Perhimpunan Ahli Pertambangan Indonesia (Perhapi) menilai kebijakan larangan ekspor batu bara sementara yang dikeluarkan Dirjen Minerba dan didukung kementerian terkait akan berdampak sistemik dan masif. Ketua Umum Perhapi, Rizal Kasli mengatakan terdapat kerugian langsung yang ditimbulkan akibat kebijakan tersebut.

Di antaranya seperti kapal yang sudah terisi penuh oleh muatan batu bara harus dialihkan ke PLN, yang secara kontrak komersial harga batu baranya lebih rendah daripada harga jual ke luar negeri. Padahal, kualitas batu bara tersebut belum tentu sesuai dengan spesifikasi yang dibutuhkan PLN untuk pembangkit listrik.

Sedangkan tidak semua penambang memiliki kontrak bersama PLN, dengan alasan baik kualitas batu bara yang tidak sesuai dengan spesifikasi dan hal lainnya. "Bisa dibayangkan berapa kerugian yang akan dialami untuk waktu yang lama jika penghentian ini berlanjut dalam waktu yang lama," ujar Rizal kepada Katadata.co.id, Selasa (4/1).

Biaya demurrage bagi kapal yang berasal dari buyer luar negeri, yang akan dibebankan kepada produsen batu bara/penjual/pengirim dengan nilai yang bervariasi mulai dari US$ 20,000-40,000 per hari. Mengingat, harus menunggu kargo untuk dipenuhi dan tidak sesuai dengan laycan kapal yang disepakati dalam kontrak.

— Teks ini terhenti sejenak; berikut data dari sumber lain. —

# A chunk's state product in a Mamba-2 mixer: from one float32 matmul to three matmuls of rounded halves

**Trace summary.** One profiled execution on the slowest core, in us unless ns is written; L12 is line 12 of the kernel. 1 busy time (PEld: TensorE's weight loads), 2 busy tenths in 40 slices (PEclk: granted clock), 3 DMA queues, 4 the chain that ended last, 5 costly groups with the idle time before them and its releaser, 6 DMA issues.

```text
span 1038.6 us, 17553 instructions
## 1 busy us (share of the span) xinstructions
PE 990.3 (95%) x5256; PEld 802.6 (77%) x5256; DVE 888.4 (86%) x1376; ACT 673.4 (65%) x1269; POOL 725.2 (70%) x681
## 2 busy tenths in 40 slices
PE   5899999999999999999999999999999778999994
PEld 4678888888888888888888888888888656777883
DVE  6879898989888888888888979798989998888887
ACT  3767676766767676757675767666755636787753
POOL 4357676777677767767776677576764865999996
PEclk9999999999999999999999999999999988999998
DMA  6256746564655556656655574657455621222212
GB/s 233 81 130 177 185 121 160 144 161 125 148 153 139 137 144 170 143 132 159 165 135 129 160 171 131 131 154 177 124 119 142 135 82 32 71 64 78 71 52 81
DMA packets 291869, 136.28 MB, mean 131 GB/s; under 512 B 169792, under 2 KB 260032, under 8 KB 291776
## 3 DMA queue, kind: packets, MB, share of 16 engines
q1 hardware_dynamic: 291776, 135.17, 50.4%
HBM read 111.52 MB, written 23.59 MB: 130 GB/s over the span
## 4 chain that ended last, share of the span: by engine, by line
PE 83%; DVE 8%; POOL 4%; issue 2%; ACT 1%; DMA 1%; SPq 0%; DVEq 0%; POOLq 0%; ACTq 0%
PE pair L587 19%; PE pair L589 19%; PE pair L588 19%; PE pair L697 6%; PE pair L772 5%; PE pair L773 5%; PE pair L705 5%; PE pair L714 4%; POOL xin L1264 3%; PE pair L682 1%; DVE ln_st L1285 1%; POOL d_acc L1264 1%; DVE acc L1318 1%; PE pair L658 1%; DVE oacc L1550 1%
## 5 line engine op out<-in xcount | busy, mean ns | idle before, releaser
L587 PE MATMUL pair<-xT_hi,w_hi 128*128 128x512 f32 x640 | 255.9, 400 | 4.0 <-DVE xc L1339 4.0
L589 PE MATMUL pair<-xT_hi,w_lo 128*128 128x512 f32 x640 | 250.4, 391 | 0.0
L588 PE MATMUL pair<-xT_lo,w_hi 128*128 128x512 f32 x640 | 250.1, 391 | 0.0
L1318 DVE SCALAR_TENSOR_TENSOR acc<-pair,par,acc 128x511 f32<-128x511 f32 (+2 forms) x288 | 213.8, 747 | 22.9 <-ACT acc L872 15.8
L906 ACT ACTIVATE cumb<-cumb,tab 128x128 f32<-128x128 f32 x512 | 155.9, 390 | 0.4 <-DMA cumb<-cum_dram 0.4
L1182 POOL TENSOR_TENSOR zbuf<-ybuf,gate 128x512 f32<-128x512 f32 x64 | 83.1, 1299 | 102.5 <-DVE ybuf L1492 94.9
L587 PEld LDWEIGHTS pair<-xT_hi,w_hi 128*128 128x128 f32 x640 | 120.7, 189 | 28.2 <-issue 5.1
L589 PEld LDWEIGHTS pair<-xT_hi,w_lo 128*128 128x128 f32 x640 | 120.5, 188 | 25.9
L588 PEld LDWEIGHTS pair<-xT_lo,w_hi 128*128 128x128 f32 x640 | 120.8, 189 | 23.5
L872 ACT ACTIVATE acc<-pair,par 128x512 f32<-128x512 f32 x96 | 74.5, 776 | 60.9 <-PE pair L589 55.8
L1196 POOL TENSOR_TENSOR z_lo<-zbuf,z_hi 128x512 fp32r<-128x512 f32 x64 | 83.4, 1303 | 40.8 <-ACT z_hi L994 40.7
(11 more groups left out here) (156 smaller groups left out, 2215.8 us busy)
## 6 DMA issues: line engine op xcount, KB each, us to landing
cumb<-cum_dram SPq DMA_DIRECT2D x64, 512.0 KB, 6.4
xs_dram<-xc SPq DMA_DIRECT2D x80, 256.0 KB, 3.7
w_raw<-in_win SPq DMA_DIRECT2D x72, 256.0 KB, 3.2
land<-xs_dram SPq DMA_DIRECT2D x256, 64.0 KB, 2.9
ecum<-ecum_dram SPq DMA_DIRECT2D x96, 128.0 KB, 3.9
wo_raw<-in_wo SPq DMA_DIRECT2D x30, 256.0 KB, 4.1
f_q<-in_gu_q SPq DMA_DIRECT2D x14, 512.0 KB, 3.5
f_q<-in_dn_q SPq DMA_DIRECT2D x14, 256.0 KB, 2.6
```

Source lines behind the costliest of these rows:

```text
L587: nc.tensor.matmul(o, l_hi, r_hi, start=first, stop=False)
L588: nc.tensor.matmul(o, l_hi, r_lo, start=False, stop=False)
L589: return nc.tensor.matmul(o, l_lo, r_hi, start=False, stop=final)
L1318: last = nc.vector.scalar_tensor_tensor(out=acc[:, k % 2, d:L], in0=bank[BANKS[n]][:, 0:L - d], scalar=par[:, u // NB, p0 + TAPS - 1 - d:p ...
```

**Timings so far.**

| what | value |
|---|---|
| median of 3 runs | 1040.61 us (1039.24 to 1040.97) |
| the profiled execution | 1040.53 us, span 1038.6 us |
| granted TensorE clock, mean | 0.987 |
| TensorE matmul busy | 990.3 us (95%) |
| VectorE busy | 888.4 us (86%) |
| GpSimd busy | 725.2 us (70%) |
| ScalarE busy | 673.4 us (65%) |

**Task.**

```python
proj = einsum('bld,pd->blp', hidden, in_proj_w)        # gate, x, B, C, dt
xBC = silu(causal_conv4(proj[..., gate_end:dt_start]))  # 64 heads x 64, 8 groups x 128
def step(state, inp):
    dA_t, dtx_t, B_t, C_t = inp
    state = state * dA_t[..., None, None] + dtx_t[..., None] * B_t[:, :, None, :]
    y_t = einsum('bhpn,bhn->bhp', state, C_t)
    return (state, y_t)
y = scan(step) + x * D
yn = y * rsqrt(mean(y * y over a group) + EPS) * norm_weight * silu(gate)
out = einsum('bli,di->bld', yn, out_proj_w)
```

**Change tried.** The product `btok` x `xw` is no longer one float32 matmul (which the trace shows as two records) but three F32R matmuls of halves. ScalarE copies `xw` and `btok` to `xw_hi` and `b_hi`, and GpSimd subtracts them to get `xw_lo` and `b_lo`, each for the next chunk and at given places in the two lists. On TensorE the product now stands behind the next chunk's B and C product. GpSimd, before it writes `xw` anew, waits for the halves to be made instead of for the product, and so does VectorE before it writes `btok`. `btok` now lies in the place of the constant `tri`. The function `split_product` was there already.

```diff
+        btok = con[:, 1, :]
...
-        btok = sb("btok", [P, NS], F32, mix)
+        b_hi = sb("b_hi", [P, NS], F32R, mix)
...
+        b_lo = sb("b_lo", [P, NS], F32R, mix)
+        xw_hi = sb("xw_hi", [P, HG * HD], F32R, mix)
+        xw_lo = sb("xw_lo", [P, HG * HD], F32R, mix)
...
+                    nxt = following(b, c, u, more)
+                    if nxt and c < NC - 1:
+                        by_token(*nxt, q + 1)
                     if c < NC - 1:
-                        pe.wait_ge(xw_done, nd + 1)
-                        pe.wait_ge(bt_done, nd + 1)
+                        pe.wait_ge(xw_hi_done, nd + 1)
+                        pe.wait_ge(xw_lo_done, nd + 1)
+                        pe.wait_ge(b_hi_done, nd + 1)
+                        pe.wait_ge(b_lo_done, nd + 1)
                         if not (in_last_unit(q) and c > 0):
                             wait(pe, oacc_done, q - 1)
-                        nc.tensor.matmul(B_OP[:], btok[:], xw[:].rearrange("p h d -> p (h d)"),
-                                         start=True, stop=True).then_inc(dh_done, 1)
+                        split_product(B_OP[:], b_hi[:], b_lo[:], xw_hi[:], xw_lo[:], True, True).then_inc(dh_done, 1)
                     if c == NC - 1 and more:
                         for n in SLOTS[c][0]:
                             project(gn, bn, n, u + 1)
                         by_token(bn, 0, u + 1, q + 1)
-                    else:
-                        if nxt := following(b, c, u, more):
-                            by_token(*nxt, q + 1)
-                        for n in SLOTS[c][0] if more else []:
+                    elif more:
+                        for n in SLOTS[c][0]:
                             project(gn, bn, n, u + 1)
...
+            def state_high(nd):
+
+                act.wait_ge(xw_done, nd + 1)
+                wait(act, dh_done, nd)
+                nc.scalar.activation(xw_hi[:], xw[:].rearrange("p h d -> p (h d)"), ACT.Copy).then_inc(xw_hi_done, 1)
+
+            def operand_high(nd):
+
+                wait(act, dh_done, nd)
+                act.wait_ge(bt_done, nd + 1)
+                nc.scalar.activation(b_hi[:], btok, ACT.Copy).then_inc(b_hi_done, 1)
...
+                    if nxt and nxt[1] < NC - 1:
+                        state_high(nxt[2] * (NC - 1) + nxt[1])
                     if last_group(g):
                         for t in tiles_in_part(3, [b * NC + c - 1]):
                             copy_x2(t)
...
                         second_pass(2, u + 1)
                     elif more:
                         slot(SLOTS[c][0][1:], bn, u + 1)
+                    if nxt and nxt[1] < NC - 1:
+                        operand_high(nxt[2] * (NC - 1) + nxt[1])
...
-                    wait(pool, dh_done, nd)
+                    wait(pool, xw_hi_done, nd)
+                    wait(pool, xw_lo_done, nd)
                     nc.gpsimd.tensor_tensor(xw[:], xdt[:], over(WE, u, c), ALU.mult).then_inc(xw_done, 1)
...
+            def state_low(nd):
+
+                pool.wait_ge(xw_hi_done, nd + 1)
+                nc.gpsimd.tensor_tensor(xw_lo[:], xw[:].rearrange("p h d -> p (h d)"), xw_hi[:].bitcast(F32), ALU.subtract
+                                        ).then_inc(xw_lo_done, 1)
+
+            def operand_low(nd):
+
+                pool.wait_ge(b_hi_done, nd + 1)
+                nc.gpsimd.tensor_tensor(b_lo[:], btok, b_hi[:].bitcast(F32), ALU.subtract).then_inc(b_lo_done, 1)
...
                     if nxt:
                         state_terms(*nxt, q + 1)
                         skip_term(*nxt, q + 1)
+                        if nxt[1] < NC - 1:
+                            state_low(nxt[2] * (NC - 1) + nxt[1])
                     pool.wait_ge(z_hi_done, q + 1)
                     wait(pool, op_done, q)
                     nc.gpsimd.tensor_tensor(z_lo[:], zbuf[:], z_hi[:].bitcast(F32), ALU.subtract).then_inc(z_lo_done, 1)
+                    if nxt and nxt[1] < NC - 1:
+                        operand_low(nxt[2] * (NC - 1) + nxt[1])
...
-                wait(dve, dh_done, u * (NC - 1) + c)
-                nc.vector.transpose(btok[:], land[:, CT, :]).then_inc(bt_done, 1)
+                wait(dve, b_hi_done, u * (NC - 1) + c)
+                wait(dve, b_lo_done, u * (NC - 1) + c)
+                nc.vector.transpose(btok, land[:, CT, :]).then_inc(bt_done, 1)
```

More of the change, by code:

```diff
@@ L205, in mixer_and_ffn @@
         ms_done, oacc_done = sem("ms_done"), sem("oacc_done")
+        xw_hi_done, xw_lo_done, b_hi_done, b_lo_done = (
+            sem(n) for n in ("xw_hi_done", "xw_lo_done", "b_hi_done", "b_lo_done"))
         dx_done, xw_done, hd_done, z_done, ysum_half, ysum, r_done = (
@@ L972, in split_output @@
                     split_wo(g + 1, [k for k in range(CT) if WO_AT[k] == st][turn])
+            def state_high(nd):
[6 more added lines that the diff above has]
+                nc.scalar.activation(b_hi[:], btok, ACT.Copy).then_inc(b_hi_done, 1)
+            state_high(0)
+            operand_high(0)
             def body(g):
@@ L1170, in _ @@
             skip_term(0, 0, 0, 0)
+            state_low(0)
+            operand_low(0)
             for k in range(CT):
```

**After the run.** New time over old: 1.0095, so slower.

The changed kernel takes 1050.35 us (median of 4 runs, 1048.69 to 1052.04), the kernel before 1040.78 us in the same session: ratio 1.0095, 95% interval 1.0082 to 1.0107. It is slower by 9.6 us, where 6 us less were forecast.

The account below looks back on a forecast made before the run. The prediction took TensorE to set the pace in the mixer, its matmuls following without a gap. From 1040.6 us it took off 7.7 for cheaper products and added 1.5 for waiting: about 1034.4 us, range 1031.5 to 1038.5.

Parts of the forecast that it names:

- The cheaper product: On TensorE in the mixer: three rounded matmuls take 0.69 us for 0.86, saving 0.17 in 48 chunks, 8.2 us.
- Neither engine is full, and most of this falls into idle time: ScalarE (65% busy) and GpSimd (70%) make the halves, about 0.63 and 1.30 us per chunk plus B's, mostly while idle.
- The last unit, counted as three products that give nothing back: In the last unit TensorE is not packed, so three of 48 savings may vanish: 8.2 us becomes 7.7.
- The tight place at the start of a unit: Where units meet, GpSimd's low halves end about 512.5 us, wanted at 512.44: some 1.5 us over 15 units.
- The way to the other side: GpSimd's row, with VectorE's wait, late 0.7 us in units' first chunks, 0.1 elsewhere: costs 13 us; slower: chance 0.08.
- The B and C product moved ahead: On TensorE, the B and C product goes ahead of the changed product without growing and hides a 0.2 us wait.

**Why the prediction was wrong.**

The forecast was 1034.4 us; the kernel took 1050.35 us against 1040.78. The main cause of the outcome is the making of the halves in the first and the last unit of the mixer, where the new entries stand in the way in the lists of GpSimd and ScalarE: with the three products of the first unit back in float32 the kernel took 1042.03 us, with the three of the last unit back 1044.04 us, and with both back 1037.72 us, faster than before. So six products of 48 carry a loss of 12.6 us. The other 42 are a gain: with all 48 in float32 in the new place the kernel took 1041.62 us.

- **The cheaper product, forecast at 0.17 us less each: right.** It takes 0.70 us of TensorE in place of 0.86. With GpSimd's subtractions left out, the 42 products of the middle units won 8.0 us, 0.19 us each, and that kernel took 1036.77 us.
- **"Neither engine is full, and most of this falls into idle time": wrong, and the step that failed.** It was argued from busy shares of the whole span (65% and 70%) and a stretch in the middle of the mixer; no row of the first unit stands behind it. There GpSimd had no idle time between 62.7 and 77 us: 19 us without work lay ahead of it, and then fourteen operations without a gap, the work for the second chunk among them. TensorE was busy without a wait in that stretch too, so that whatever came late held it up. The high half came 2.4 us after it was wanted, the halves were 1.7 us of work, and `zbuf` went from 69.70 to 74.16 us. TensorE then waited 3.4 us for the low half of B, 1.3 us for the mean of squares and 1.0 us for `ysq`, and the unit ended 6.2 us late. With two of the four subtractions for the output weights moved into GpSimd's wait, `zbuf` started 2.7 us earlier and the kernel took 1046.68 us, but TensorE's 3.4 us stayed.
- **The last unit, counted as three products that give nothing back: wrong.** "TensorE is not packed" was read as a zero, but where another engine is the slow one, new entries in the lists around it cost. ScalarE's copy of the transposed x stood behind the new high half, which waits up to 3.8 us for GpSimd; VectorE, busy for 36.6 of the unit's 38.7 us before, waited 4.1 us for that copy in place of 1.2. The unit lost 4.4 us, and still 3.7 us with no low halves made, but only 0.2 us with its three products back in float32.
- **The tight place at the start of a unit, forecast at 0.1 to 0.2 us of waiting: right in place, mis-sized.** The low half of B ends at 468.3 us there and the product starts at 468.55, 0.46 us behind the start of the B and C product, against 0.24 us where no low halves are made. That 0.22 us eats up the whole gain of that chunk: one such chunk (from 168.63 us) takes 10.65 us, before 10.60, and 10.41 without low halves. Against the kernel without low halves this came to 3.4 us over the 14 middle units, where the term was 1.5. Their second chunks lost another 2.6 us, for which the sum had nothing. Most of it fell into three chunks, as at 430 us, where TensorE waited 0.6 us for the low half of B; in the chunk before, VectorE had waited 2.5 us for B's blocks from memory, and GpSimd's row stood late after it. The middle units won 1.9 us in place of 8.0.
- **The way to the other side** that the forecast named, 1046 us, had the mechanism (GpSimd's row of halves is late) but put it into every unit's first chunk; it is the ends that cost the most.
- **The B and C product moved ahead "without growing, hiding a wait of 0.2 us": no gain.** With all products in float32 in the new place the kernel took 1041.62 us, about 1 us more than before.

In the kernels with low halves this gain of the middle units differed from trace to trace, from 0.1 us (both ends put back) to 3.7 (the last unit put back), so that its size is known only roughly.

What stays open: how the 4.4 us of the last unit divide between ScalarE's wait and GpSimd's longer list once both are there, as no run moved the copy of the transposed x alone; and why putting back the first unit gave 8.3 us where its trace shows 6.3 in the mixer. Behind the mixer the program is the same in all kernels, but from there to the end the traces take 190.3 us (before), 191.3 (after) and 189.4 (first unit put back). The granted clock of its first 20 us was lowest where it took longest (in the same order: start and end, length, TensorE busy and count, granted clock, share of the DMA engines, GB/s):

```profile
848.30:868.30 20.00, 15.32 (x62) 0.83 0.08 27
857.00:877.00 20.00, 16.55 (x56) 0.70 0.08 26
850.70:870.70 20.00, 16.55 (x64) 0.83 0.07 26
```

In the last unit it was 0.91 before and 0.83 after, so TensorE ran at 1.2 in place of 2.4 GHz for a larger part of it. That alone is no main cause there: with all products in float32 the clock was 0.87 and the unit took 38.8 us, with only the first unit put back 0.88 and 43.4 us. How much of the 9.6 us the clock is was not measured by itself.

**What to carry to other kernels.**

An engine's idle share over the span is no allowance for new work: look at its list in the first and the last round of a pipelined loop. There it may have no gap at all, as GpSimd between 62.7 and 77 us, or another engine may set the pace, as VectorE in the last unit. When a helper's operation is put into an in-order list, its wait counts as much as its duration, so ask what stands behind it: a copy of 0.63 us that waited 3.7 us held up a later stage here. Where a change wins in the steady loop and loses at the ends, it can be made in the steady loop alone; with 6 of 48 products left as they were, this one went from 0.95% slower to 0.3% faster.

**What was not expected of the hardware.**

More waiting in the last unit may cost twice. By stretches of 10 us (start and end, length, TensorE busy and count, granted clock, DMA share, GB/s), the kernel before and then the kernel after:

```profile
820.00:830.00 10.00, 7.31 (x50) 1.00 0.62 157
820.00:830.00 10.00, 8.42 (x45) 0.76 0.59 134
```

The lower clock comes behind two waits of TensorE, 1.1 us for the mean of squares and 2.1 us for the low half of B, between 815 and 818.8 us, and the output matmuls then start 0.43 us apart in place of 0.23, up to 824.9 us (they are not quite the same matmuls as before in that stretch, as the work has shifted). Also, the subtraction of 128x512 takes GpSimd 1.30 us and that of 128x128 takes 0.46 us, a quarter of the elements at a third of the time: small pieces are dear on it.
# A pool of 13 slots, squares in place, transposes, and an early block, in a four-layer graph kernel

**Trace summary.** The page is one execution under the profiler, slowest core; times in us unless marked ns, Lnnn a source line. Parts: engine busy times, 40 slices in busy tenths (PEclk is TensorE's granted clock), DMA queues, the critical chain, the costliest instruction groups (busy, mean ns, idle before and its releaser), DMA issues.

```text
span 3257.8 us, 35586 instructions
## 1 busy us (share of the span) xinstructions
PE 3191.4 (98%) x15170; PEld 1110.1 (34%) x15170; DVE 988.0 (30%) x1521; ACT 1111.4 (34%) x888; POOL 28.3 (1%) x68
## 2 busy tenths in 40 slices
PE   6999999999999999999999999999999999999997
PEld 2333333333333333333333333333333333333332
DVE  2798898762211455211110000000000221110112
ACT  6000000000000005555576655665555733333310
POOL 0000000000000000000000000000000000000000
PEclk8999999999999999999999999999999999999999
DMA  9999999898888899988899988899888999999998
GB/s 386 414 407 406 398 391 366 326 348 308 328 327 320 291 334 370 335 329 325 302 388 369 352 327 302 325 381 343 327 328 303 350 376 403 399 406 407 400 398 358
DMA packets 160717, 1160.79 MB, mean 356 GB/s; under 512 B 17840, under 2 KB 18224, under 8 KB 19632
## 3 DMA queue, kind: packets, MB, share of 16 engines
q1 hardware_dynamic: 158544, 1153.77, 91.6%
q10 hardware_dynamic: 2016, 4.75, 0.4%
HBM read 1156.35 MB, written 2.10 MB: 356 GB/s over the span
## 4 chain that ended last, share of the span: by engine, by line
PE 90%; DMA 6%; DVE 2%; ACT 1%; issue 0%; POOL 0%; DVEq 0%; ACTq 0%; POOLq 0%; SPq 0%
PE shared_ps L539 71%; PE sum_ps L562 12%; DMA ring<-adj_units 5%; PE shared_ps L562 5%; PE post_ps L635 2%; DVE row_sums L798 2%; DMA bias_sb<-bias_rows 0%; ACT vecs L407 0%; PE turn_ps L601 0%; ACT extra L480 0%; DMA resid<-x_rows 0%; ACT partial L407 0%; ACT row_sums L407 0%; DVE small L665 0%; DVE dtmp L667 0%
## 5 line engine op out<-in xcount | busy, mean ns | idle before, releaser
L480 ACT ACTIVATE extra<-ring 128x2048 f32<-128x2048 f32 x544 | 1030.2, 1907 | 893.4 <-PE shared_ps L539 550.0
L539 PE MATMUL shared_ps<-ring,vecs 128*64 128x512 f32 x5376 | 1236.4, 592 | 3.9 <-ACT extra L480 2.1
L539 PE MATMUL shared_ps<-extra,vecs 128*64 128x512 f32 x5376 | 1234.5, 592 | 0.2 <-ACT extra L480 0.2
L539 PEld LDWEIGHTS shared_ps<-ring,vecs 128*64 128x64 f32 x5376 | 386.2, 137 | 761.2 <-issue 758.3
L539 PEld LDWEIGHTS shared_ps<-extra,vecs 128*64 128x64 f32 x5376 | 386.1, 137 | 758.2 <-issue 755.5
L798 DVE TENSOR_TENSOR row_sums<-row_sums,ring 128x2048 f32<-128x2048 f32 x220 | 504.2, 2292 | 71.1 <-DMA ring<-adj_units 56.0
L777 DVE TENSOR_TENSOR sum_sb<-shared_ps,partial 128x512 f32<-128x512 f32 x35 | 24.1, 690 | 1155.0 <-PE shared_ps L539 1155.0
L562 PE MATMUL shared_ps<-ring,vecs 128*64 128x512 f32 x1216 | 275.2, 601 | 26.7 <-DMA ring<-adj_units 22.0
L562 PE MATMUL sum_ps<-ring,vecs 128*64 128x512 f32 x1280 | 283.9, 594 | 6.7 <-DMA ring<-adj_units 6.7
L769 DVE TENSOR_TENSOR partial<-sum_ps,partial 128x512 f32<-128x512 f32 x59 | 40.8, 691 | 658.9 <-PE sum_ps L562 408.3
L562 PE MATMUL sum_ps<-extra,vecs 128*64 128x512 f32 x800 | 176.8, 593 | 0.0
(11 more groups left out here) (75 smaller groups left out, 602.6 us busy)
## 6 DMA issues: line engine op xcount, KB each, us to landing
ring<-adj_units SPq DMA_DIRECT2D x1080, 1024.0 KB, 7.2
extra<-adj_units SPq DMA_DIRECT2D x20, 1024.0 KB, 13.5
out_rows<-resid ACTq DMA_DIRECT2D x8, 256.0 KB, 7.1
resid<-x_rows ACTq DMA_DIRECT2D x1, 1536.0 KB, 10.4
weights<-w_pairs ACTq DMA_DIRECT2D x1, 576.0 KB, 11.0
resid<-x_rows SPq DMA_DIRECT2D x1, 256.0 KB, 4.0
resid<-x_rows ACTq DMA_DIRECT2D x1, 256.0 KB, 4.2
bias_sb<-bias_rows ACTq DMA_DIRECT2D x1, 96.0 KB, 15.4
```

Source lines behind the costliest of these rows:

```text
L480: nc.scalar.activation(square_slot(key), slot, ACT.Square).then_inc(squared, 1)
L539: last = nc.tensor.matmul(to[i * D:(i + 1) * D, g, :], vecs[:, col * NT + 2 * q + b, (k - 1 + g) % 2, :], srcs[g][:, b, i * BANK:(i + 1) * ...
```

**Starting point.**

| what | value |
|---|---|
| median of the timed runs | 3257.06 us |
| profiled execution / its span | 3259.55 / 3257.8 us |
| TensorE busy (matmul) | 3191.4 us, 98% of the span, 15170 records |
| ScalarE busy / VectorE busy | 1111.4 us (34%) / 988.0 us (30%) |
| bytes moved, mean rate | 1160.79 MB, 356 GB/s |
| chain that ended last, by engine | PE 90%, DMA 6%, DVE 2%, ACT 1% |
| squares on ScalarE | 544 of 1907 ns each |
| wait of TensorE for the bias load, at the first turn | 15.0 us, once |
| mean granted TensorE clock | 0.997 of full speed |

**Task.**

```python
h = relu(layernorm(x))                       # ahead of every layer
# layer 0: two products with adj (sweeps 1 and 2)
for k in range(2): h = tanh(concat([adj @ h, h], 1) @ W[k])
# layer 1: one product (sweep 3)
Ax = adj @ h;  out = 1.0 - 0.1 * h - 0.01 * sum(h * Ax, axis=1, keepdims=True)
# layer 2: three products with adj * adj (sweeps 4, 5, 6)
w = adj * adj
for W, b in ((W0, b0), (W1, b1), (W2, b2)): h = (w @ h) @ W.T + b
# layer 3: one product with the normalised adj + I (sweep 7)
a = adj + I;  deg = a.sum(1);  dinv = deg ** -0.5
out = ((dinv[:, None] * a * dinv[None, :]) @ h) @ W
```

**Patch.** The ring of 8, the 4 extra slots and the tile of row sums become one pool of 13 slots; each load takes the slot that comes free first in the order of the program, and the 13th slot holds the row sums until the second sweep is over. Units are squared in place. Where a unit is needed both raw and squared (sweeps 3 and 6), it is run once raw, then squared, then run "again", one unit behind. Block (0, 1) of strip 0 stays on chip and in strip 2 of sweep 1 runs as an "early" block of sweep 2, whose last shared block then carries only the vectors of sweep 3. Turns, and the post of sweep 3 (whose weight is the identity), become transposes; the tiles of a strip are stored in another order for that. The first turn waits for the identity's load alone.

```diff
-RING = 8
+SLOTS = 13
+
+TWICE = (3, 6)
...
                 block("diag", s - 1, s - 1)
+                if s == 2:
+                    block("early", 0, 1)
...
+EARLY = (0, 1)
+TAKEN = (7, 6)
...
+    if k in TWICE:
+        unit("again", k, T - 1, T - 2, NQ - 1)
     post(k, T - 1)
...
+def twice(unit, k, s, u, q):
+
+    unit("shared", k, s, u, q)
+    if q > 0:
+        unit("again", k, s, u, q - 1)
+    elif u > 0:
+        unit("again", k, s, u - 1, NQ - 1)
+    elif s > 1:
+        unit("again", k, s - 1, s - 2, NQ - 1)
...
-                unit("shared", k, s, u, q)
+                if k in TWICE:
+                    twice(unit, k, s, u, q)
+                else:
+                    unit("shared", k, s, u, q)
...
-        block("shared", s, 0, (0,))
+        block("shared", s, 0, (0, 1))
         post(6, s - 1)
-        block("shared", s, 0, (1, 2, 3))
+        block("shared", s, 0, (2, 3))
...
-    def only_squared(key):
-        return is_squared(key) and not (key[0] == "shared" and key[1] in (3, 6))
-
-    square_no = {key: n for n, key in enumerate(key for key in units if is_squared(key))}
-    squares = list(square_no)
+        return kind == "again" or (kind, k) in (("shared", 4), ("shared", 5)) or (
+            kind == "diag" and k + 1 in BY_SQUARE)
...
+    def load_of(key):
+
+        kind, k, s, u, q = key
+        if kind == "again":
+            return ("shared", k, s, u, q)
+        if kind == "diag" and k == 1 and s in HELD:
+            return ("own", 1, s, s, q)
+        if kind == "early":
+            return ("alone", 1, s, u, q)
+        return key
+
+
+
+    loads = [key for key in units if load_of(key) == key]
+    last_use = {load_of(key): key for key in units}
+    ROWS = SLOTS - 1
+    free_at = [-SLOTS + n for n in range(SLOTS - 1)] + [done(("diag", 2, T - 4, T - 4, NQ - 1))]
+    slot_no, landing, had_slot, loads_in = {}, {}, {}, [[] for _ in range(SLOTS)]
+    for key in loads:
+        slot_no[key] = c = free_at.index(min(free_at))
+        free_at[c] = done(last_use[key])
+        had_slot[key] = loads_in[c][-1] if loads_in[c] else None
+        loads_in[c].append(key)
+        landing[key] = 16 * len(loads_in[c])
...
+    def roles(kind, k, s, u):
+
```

Selain itu, kebijakan larangan ekspor ini juga akan menyebabkan banyak sengketa. Kredibilitas Indonesia sebagai pengekspor batu bara pun akan turun yang dapat berpotensi mengurangi minat investasi dan perdagangan kepada Indonesia.

Namun dia menilai Dirjen Minerba tidak akan membuat kebijakan ekstrim, jika pengusaha atau perusahaan pemasok batu bara mempunyai niat baik dan bertanggung jawab, khususnya untuk konsisten menyuplai batu bara sesuai aturan DMO.